━━ Given records ━━
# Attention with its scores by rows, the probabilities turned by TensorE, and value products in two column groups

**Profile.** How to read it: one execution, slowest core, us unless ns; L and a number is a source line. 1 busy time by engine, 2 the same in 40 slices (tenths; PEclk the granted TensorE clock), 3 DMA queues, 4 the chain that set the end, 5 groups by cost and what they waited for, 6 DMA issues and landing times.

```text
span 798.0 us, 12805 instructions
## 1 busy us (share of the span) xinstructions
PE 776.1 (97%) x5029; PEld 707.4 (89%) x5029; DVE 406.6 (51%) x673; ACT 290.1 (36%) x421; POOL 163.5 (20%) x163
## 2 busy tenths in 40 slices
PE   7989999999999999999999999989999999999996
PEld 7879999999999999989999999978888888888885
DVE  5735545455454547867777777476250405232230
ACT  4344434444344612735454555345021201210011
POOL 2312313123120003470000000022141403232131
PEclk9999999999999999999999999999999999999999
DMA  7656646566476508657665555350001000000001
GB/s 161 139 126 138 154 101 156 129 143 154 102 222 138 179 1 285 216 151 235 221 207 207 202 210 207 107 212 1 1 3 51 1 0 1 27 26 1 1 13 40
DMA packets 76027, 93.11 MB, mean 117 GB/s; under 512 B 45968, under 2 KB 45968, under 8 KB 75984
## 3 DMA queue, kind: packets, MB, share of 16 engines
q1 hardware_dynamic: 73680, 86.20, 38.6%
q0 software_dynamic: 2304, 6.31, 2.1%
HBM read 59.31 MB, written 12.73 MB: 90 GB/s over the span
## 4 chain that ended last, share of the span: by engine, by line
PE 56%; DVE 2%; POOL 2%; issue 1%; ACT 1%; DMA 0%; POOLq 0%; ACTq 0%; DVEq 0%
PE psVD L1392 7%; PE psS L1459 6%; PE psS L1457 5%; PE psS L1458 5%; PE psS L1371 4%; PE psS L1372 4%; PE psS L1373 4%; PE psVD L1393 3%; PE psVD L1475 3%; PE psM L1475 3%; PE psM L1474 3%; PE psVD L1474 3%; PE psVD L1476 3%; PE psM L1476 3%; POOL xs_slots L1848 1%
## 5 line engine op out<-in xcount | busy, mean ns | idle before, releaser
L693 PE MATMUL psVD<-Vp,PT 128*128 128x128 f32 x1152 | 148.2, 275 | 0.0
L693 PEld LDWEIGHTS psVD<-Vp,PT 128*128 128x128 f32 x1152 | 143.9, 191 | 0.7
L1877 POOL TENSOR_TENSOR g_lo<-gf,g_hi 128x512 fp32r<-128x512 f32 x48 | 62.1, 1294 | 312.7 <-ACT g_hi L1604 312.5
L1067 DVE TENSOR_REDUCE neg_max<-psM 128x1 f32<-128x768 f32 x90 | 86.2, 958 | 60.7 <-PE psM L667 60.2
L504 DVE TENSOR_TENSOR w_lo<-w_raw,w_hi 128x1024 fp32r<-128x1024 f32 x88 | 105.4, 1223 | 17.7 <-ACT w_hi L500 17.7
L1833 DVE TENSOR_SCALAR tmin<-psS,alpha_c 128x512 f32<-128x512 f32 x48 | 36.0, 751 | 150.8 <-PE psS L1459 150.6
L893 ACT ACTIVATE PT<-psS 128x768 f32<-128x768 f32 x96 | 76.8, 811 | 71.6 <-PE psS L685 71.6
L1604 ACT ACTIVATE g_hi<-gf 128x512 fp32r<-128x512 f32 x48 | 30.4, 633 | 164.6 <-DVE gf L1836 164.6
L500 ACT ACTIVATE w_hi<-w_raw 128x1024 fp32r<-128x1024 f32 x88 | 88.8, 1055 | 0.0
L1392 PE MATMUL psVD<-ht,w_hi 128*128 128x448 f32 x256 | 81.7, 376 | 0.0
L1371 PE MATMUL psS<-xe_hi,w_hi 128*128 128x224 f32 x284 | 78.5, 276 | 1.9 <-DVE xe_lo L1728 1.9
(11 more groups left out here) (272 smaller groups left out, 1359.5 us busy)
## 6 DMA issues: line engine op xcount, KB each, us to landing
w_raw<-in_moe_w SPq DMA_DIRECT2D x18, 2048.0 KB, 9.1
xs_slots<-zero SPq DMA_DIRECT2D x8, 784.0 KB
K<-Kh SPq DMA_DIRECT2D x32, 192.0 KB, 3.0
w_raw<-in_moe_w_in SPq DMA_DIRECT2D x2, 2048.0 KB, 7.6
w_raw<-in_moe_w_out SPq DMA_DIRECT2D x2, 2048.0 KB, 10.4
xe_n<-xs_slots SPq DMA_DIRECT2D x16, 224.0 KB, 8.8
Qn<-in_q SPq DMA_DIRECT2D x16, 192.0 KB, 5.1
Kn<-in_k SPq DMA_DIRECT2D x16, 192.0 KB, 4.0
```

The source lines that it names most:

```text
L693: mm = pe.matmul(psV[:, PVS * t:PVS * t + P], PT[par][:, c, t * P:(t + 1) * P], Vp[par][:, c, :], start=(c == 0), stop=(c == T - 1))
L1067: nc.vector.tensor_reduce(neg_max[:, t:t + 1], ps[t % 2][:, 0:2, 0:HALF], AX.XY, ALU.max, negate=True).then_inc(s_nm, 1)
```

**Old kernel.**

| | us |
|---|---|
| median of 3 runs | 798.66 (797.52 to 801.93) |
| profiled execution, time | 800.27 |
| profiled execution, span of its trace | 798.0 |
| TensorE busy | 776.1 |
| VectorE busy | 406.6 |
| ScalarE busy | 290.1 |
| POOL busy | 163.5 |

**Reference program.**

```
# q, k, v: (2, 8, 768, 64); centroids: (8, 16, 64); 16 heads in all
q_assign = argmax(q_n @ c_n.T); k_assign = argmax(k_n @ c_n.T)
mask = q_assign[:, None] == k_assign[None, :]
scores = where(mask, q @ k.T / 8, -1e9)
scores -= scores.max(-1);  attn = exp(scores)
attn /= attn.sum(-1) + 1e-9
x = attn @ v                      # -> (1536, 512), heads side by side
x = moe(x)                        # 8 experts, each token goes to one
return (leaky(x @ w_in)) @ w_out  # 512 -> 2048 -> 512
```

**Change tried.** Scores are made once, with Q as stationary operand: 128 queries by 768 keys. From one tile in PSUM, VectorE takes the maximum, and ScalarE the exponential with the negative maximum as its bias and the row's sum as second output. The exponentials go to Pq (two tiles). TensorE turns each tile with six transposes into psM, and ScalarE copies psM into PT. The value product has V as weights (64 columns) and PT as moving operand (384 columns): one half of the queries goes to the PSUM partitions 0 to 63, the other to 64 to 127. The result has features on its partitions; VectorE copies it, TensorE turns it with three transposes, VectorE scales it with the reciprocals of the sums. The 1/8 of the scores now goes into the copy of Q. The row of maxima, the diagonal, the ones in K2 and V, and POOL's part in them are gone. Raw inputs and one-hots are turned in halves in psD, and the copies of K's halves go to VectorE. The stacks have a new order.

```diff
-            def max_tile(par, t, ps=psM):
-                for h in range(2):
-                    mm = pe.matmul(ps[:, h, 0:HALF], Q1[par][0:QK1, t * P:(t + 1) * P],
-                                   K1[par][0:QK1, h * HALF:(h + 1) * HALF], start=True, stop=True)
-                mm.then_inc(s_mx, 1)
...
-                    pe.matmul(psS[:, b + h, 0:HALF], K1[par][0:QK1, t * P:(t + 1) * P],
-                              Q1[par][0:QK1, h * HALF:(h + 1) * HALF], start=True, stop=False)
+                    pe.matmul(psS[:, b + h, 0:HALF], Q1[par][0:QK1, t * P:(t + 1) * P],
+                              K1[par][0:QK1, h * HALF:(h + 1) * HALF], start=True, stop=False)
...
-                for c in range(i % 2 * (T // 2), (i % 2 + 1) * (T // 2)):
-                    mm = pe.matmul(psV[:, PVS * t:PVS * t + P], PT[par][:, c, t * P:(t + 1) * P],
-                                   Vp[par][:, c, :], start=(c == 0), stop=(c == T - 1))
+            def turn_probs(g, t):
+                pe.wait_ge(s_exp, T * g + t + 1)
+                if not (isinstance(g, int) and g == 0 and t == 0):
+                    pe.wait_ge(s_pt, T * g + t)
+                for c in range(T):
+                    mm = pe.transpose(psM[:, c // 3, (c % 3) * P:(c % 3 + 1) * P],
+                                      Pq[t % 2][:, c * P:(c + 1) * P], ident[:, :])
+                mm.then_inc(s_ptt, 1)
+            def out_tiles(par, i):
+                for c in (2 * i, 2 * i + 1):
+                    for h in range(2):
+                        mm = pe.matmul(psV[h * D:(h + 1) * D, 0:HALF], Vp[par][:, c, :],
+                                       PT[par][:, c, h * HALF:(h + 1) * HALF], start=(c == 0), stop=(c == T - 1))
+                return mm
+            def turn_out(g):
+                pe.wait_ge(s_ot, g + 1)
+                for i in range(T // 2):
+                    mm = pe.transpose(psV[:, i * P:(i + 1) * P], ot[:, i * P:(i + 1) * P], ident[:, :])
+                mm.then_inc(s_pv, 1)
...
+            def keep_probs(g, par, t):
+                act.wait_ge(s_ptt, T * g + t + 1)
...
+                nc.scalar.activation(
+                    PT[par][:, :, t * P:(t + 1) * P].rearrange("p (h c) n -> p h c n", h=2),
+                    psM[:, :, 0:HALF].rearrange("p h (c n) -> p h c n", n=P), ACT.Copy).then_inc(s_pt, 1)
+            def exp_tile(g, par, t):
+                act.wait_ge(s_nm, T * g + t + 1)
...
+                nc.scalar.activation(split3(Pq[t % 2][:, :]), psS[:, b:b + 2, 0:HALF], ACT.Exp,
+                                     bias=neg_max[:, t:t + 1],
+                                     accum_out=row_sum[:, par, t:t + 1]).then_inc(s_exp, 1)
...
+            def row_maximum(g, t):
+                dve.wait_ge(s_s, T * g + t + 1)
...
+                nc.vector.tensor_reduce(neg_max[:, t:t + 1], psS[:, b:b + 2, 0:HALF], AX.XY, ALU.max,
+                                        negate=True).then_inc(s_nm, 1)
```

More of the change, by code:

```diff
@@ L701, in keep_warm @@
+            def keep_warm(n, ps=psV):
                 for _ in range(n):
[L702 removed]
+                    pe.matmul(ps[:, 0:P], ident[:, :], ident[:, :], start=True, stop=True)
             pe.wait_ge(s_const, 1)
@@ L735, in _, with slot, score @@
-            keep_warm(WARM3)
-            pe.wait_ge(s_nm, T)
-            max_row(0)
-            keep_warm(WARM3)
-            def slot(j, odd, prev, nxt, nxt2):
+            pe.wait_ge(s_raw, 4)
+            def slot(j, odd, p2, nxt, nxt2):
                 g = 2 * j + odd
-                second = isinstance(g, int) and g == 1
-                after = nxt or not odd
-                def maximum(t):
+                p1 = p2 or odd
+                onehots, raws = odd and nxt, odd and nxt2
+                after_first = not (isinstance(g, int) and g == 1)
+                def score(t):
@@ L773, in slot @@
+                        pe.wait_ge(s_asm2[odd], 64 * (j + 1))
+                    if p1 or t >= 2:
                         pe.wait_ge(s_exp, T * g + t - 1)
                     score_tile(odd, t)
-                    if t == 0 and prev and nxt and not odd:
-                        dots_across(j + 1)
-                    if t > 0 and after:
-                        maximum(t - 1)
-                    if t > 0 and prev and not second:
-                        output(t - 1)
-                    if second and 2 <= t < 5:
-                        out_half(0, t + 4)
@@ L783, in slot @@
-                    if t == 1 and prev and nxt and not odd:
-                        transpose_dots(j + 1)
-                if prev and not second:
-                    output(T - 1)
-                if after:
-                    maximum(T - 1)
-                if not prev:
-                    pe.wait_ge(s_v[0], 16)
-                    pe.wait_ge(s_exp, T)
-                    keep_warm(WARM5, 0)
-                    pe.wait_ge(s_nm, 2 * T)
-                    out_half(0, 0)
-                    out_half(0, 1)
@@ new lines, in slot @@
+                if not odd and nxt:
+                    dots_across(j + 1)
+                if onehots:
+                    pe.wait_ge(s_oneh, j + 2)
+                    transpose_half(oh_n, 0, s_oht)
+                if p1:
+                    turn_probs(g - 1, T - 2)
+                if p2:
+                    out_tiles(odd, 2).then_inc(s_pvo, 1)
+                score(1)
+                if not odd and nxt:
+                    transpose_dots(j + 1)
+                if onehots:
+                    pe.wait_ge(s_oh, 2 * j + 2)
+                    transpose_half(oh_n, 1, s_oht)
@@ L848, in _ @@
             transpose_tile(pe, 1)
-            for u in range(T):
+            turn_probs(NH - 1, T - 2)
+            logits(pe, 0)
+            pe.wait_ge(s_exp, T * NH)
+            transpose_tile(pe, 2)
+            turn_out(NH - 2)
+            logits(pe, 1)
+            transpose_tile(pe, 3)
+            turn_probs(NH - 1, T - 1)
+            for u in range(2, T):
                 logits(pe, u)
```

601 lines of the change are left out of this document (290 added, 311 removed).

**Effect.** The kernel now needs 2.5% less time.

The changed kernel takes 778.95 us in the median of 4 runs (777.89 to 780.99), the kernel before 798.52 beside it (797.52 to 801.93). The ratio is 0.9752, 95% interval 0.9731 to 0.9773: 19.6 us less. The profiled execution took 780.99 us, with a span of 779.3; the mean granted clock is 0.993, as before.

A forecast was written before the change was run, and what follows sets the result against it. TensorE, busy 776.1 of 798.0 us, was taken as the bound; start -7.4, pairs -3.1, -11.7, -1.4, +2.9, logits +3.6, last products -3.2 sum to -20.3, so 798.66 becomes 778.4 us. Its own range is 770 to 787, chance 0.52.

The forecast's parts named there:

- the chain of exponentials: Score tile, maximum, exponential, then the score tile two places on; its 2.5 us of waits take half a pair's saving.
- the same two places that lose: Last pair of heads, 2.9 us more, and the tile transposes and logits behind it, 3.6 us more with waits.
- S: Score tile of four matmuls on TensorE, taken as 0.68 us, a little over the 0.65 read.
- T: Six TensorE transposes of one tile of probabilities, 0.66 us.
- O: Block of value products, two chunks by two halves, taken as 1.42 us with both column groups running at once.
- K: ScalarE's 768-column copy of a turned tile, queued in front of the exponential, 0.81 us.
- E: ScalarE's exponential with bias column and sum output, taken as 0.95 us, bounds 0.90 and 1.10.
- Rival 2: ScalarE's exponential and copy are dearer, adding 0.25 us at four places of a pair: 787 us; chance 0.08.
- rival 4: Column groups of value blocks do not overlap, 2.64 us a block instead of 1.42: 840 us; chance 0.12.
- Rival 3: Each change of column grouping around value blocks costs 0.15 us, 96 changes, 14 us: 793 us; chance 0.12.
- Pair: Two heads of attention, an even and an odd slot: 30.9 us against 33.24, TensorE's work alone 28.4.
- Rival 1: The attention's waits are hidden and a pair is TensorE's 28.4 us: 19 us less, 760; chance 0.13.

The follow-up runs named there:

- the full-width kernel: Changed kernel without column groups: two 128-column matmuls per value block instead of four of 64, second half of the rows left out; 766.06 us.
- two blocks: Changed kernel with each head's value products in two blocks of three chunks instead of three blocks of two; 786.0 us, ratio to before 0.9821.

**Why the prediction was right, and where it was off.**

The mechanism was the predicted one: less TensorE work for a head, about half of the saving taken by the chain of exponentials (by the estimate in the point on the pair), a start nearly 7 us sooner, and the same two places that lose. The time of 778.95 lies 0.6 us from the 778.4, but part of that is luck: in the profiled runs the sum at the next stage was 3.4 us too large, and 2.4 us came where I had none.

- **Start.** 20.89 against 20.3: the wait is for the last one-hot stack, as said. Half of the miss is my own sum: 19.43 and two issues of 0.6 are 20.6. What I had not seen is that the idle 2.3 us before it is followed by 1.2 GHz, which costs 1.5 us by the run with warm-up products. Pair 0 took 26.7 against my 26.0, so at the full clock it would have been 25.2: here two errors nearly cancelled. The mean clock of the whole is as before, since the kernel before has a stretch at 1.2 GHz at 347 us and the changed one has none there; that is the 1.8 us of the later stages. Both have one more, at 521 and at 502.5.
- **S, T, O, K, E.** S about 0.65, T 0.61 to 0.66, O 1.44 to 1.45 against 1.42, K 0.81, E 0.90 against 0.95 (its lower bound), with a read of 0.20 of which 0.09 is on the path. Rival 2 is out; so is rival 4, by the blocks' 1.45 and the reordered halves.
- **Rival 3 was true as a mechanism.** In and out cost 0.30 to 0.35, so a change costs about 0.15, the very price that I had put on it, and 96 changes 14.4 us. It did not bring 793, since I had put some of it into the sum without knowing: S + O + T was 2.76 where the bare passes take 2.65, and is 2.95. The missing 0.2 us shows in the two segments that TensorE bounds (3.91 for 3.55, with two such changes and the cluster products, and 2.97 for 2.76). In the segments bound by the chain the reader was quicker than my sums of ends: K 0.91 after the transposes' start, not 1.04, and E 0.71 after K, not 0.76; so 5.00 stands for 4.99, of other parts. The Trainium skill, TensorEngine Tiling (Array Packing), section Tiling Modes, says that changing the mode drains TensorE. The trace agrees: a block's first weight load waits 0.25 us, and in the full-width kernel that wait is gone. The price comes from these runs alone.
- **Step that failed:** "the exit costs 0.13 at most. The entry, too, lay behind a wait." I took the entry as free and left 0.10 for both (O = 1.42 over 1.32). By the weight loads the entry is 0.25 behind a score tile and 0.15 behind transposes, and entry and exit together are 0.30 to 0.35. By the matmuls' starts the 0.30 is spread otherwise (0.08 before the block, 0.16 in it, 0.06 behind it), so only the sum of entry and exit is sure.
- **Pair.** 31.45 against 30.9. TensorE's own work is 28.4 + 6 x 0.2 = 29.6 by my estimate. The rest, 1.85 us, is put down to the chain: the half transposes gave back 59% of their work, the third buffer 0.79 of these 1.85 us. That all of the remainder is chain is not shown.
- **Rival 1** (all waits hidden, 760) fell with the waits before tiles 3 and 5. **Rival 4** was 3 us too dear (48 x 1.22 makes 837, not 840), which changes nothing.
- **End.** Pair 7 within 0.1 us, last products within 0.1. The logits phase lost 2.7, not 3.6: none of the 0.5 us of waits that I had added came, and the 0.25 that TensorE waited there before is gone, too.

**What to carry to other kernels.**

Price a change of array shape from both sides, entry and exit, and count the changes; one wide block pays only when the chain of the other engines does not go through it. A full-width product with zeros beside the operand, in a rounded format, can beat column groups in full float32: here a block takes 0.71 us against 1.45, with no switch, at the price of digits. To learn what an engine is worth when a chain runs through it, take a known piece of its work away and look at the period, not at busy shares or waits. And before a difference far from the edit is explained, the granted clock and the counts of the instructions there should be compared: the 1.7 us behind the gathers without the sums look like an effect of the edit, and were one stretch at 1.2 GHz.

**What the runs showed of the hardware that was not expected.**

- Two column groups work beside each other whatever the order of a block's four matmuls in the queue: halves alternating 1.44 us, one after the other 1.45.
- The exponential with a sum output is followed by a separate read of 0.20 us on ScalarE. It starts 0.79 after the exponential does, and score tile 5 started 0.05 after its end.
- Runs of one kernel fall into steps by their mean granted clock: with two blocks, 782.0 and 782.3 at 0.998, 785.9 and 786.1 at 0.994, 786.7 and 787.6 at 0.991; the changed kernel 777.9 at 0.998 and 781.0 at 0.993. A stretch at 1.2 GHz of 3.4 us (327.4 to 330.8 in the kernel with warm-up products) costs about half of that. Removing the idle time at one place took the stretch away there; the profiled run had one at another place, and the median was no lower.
━━━
◆ Your task
Write out each line of the data that holds the string "attn".

◆ Response
scores -= scores.max(-1);  attn = exp(scores)
attn /= attn.sum(-1) + 1e-9
x = attn @ v                      # -> (1536, 512), heads side by side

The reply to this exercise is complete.